The community stands in awe of cardiac surgeons, who daily stop and restart the beating heart, symbolic of life itself. The community also has a high regard for neurosurgeons who, somewhat less dramatically, not only save lives, but may in addition be able to prevent a life of paralysis or dementia. Other surgeons occupy lesser positions on the pedestal, depending on their work. So avid is the public for surgical stories, it could be argued, that the term ‘the wonders of modern surgery’ has become hackneyed; wearied by a string of TV shows from Ben Casey to ER, House and Grey's Anatomy, not to mention countless numbers of newspaper articles, magazine features and books on the subject.

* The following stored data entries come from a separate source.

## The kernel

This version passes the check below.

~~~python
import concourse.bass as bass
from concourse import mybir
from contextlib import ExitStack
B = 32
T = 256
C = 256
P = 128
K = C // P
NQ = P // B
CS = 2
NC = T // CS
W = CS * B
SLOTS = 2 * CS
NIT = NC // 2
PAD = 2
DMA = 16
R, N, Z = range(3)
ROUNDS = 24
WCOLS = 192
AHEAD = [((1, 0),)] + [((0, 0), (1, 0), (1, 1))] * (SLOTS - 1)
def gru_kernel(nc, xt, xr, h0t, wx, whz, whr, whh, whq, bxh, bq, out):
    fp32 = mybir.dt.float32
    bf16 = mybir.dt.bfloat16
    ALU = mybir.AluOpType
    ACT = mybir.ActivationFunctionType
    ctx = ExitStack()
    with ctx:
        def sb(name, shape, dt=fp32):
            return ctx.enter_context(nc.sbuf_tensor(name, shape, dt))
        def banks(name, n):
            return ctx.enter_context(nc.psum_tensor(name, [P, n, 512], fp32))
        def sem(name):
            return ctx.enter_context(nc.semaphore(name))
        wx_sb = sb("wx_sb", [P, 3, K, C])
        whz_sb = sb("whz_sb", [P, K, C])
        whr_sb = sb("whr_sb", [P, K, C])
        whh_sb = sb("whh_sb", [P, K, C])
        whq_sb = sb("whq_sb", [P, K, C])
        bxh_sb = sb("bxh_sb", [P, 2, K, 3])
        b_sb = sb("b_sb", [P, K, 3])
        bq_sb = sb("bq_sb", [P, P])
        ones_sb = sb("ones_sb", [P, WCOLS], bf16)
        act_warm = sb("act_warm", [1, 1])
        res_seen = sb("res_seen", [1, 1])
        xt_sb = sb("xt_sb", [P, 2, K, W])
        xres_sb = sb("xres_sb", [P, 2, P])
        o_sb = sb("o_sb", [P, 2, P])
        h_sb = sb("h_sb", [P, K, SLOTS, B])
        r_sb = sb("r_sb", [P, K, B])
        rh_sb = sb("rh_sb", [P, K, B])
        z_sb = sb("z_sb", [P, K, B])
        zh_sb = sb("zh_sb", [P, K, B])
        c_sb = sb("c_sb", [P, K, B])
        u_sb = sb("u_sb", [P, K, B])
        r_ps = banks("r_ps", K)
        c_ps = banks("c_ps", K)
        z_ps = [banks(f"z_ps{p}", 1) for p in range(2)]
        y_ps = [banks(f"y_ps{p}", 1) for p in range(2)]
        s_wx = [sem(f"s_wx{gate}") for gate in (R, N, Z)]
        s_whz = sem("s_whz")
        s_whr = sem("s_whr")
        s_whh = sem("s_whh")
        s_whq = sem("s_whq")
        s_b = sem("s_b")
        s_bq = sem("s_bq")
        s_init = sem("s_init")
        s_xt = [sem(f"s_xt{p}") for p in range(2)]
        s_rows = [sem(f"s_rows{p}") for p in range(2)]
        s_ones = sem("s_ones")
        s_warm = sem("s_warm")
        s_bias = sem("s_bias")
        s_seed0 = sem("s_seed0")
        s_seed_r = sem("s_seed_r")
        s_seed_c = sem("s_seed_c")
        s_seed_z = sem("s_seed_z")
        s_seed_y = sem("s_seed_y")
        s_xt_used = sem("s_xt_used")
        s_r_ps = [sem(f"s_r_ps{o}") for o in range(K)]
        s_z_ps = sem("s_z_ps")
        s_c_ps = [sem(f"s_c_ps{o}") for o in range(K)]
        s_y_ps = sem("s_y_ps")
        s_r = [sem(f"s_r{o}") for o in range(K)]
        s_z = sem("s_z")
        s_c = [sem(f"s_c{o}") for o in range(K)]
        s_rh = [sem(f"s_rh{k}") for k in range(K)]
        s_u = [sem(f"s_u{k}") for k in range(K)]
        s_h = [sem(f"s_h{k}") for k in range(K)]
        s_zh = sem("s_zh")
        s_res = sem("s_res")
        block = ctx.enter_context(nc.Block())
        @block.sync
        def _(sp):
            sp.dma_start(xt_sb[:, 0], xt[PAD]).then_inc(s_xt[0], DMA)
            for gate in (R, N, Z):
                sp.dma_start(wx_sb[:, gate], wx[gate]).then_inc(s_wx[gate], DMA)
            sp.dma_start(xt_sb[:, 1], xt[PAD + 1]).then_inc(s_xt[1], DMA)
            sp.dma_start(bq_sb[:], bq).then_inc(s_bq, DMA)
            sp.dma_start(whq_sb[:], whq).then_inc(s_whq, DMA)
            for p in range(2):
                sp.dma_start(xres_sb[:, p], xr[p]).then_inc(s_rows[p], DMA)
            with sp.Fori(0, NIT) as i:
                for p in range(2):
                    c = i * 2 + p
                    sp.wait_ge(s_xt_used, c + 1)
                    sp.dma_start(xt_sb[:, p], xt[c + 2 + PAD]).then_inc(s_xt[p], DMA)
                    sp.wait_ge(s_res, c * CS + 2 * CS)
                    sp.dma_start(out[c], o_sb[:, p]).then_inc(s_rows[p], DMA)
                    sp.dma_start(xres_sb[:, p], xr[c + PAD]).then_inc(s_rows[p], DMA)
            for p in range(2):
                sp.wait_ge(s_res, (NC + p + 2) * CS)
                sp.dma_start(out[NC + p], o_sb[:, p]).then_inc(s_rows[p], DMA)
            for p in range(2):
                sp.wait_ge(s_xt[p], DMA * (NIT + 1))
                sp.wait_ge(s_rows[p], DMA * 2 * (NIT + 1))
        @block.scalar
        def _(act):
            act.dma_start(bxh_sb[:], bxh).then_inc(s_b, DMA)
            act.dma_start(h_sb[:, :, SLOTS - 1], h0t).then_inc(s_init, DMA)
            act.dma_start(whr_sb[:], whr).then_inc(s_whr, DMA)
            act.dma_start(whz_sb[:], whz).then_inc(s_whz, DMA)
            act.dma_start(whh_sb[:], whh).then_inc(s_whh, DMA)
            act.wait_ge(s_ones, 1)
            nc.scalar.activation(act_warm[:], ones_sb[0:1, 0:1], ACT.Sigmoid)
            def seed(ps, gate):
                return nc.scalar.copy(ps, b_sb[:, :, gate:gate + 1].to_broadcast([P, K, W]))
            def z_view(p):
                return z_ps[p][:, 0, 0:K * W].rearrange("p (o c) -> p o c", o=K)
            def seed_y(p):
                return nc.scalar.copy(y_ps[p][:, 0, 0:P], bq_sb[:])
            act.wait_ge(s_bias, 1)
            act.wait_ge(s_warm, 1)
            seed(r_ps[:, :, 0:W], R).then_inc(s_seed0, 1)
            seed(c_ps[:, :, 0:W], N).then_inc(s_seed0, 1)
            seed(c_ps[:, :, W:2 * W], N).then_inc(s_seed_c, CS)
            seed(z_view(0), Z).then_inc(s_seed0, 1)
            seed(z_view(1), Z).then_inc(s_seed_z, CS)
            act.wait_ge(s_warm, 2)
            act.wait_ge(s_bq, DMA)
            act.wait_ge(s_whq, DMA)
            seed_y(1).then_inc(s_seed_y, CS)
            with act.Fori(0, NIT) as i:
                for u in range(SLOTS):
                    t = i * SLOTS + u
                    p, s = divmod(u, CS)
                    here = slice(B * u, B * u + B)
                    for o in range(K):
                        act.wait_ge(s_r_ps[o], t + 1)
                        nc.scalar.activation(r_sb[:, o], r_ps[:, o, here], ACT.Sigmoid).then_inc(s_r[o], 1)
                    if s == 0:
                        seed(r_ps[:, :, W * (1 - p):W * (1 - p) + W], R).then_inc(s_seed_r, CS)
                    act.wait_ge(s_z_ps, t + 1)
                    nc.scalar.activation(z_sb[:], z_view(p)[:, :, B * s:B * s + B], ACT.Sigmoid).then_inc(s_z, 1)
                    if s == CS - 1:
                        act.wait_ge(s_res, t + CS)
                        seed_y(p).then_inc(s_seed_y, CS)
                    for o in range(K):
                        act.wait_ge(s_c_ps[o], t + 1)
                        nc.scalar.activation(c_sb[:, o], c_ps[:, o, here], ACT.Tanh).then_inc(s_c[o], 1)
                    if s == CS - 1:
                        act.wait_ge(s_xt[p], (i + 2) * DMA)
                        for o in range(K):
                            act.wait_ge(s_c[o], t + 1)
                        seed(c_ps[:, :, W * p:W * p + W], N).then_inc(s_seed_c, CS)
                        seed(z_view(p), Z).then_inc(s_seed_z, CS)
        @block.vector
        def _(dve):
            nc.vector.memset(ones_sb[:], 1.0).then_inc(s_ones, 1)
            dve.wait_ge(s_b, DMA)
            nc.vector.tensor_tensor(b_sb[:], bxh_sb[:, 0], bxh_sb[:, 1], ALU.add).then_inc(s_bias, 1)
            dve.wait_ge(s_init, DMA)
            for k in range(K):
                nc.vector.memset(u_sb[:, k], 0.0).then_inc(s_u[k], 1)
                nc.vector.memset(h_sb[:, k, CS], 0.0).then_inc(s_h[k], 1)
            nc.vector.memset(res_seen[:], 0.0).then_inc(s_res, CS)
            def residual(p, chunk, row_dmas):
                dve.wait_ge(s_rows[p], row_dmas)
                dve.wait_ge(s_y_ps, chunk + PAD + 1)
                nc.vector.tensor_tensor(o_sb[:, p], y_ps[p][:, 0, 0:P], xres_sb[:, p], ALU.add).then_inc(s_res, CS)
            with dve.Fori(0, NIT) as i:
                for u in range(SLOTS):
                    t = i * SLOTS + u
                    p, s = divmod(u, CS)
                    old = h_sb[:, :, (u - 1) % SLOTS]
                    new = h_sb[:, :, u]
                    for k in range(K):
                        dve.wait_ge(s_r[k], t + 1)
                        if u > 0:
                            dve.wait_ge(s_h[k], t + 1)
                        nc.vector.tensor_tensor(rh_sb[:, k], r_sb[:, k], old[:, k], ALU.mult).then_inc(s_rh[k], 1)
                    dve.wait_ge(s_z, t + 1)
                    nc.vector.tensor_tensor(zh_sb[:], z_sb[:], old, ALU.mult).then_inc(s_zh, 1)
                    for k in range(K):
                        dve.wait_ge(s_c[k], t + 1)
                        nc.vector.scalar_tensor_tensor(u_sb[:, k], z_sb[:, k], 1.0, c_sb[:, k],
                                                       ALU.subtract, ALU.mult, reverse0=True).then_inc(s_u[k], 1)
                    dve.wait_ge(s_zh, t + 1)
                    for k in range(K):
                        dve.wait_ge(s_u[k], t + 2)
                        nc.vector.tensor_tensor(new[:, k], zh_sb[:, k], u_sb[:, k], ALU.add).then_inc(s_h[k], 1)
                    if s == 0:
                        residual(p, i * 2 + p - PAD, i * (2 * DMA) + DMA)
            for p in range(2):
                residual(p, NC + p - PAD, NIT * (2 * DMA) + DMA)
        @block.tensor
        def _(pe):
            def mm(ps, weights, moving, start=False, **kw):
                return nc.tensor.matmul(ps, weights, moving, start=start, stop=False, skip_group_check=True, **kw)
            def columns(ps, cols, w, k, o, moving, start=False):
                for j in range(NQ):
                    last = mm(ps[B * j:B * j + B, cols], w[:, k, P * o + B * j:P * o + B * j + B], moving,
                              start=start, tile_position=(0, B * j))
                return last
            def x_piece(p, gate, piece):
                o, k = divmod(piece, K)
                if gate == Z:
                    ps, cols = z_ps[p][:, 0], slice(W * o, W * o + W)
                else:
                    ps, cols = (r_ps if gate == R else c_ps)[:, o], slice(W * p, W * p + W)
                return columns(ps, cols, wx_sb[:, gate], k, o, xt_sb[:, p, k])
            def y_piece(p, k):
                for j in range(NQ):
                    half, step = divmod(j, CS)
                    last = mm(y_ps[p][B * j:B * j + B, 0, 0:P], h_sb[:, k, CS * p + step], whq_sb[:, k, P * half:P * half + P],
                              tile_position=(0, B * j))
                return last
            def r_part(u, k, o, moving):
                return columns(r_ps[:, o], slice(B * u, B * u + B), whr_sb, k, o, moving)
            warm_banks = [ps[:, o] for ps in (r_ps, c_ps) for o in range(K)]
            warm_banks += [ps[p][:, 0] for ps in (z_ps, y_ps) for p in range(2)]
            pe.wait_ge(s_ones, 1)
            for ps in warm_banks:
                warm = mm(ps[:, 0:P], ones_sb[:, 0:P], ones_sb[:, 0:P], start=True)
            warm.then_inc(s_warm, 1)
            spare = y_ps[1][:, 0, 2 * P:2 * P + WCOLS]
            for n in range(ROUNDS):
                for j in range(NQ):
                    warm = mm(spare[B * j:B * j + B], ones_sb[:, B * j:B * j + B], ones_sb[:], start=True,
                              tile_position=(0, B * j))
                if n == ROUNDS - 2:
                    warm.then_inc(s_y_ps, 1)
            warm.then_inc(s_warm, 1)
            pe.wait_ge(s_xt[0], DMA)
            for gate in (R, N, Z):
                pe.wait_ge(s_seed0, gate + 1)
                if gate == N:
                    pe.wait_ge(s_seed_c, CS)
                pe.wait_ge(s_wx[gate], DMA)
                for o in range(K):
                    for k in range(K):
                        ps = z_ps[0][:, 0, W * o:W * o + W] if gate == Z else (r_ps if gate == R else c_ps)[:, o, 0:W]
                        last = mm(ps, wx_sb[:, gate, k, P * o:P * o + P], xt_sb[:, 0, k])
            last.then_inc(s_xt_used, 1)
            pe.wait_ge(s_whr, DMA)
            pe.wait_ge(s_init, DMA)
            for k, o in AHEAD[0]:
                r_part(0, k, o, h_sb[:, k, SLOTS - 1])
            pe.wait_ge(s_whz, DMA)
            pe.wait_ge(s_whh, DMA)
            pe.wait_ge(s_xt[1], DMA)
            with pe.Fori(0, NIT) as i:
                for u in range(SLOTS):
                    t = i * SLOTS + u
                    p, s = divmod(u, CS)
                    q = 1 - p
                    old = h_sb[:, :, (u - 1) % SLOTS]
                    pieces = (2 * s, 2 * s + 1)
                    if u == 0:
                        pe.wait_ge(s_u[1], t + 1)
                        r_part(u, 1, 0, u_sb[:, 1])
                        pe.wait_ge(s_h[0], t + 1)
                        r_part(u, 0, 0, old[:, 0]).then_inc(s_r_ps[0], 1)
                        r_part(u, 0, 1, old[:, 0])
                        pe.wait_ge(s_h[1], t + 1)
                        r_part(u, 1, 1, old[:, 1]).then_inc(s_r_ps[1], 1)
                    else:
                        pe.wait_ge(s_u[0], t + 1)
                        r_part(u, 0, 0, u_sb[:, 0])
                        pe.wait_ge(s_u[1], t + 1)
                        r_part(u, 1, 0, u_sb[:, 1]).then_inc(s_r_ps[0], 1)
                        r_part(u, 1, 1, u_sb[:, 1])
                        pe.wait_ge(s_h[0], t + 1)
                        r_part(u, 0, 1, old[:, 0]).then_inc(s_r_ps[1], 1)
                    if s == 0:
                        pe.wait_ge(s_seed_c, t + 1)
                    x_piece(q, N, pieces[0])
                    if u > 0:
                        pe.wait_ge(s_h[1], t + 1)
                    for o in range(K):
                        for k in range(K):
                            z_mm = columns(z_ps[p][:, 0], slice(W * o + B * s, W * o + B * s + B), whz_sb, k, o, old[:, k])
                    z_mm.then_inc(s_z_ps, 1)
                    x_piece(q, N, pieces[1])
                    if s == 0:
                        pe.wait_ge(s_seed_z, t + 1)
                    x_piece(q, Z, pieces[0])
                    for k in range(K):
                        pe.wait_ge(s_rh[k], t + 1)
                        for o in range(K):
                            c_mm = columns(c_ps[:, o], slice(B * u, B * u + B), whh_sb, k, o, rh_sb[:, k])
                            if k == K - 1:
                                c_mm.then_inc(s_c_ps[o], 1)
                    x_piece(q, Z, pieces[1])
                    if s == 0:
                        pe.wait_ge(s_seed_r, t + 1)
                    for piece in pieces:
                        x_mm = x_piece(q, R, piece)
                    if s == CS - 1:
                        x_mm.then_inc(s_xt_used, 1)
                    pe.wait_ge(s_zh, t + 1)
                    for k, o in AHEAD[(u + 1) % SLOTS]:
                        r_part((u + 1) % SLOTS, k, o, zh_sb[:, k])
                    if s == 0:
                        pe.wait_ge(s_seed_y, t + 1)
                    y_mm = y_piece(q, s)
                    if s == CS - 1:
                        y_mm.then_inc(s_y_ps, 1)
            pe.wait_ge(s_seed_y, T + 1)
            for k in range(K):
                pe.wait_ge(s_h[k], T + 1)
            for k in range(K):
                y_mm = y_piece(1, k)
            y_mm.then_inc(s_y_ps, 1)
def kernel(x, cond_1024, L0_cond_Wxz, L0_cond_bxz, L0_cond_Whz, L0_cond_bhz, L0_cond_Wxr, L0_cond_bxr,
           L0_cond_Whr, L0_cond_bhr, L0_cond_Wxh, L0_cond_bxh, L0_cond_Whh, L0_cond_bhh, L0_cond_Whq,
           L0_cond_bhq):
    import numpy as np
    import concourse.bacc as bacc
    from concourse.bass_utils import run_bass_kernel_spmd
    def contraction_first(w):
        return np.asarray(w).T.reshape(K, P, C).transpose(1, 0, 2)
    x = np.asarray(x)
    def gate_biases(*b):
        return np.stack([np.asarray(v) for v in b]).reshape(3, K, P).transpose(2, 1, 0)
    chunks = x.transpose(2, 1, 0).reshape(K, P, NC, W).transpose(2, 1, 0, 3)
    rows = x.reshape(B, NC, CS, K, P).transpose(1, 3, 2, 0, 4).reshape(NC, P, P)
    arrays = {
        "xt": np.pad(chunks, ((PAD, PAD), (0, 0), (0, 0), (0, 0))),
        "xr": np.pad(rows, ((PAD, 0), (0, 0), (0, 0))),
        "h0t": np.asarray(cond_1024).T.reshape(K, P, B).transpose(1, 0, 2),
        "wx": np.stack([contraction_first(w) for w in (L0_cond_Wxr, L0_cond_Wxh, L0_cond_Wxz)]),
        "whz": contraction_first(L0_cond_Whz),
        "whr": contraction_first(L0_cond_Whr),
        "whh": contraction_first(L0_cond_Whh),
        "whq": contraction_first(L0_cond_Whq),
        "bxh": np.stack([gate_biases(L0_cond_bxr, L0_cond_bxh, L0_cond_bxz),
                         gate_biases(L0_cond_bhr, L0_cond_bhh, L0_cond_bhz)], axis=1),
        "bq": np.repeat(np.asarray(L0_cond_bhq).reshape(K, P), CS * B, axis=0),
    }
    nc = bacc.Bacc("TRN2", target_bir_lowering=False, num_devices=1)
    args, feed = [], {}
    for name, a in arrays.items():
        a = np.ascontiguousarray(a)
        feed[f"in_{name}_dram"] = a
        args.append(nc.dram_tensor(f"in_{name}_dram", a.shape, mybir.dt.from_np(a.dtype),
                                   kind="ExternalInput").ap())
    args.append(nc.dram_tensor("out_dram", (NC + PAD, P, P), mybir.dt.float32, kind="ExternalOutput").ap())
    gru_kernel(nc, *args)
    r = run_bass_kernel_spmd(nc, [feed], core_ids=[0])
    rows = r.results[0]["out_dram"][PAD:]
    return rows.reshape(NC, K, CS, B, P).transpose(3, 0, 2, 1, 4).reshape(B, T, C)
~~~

But all surgeons stand on the shoulders of their predecessors. The current state is the product of a process, gradual at first, which has followed an exponential path over about a 150 years since the discovery of anaesthesia let the ethereal genie out of the bottle. Many more than three wishes have been granted, and perhaps surgical success has become so trite that some fundamental truths are overlooked.

  • The progress from which we now benefit can only have been achieved by a process of trial and error involving human subjects. It seems singularly unlikely that the necessary experimentation was always conducted in a way that would satisfy modern ethical standards, yet we incorporate the knowledge in our current practice anyway.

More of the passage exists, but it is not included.